Она тянула к ному зверушечью мордочку, лоб ее морщился — вот-вот заплачет.
— Ну-ну, — говорил старик, — полно. Бери-ка лукошечко. Пойдем.
Девочка успокаивалась, притаскивала корзинку, и они шли в лес. Чириков молча показывал ей гриб. (Все было заранее посажено для съемок, что очень огорчало Виталия, — ведь лес и так был полон грибов! Нет, какие-то киношные особенности не давали спать вот тот, живой гриб, а только этот, сорванный, почти муляжный!) Чириков отводил ветку, и Алена застывала перед дивной, полной тайны картиной: птица в гнезде. Потом птица слетала, а там оставались яички — крохотные, бережные и уже живые.
И девочка вдруг прижималась к старику — всего секунда, — но он успевал провести шершавой рукой по мяконьким ее волосам.
Аленка рисует. Рисует странно и тайно от подруг (только Чирикову дозволено видеть). Вот огромная оса, сидящая, как на крыльце своего дома, на ветке сухой сосны. Оса велика несоразмерно иглам, веткам и самому дереву. Она хозяйка здесь и глядит осмысленным, нечеловечьим взглядом.
…Глаза Чирикова — только глаза, но их достаточно для портрета.

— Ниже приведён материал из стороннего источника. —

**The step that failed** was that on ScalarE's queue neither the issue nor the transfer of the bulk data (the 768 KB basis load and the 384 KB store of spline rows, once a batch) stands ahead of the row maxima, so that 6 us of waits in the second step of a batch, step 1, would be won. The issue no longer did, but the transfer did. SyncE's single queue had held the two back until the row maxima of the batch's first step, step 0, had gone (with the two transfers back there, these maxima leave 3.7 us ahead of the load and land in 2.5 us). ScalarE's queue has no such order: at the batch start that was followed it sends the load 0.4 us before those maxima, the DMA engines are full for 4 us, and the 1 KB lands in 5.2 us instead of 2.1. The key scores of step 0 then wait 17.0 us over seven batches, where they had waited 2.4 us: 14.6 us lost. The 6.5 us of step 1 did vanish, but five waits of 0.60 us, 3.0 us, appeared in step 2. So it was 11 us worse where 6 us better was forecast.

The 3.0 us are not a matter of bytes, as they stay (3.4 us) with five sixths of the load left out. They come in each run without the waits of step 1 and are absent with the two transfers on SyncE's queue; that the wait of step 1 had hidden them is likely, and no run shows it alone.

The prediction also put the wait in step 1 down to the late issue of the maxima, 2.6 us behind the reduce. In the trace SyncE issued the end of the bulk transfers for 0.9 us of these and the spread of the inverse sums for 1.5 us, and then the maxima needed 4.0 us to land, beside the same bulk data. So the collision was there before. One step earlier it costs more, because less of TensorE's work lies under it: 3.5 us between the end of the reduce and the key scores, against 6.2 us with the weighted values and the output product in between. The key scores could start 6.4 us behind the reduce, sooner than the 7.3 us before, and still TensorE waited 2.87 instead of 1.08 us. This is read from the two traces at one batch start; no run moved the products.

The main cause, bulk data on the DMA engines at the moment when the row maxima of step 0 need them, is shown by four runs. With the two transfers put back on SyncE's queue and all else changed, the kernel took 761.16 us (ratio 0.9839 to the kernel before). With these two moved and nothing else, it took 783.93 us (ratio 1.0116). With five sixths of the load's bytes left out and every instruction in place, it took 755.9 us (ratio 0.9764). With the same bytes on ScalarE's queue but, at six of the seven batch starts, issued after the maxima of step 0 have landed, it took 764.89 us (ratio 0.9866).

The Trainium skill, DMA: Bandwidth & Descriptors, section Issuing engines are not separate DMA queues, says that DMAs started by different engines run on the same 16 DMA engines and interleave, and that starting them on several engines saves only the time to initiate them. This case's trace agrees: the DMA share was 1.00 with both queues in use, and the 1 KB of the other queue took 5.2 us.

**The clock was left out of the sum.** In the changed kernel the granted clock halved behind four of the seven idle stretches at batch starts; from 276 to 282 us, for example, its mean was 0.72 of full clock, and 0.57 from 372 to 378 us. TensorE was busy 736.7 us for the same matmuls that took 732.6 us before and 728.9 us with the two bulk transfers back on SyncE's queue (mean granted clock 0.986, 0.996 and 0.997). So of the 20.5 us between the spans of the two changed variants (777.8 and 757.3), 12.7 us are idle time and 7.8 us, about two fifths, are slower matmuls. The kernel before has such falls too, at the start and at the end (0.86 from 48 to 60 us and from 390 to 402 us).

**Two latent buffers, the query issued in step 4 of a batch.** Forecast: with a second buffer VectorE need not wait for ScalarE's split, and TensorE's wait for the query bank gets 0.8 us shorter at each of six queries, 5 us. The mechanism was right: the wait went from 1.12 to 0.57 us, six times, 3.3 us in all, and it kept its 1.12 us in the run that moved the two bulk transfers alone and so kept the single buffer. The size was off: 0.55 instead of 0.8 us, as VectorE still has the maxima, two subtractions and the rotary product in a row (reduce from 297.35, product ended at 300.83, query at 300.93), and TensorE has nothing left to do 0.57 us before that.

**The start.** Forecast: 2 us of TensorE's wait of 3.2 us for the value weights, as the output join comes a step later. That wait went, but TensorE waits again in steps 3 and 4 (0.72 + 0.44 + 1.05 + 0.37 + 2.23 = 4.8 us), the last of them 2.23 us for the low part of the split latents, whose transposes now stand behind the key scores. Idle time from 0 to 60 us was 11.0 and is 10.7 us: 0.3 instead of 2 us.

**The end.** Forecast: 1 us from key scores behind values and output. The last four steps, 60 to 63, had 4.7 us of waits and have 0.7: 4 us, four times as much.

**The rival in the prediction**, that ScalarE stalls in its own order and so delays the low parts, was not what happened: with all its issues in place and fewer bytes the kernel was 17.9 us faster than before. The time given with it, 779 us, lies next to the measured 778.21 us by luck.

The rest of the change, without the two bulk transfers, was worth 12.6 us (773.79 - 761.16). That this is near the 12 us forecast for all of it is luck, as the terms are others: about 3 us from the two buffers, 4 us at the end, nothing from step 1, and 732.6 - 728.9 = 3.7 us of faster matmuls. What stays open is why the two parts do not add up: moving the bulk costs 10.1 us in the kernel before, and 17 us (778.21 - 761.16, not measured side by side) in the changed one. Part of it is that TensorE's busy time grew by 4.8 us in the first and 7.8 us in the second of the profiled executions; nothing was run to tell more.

А еще — лицо незнакомой женщины. Молодое лицо, искаженное страхом.
— Кто это? — спрашивает Чириков.
Аленка пожимает плечами. Это лицо из ее снов и видений, где эта женщина укладывает ее спать, играет с ней в саду, ведет к какому-то дому — городскому, серого камня, вытянутому вверх, с окнами, похожими на бойницы…
— Кто это, Аленушка?
— Не знаю.
Буров и Виталий уже смотрели однажды снятые куски.
— Видишь, а? — азартно спрашивал Юрий. — Здесь живой нерв есть. Должно сложиться. Если, конечно, монтаж не запорю. Да что ты! Я башку об этот монтажный стол расшибу, а сделаю!
— Меня возьмешь в монтажную?
— Приходи. Отберем. А звук я сам буду класть. Тут — не оглянись, не промахнись.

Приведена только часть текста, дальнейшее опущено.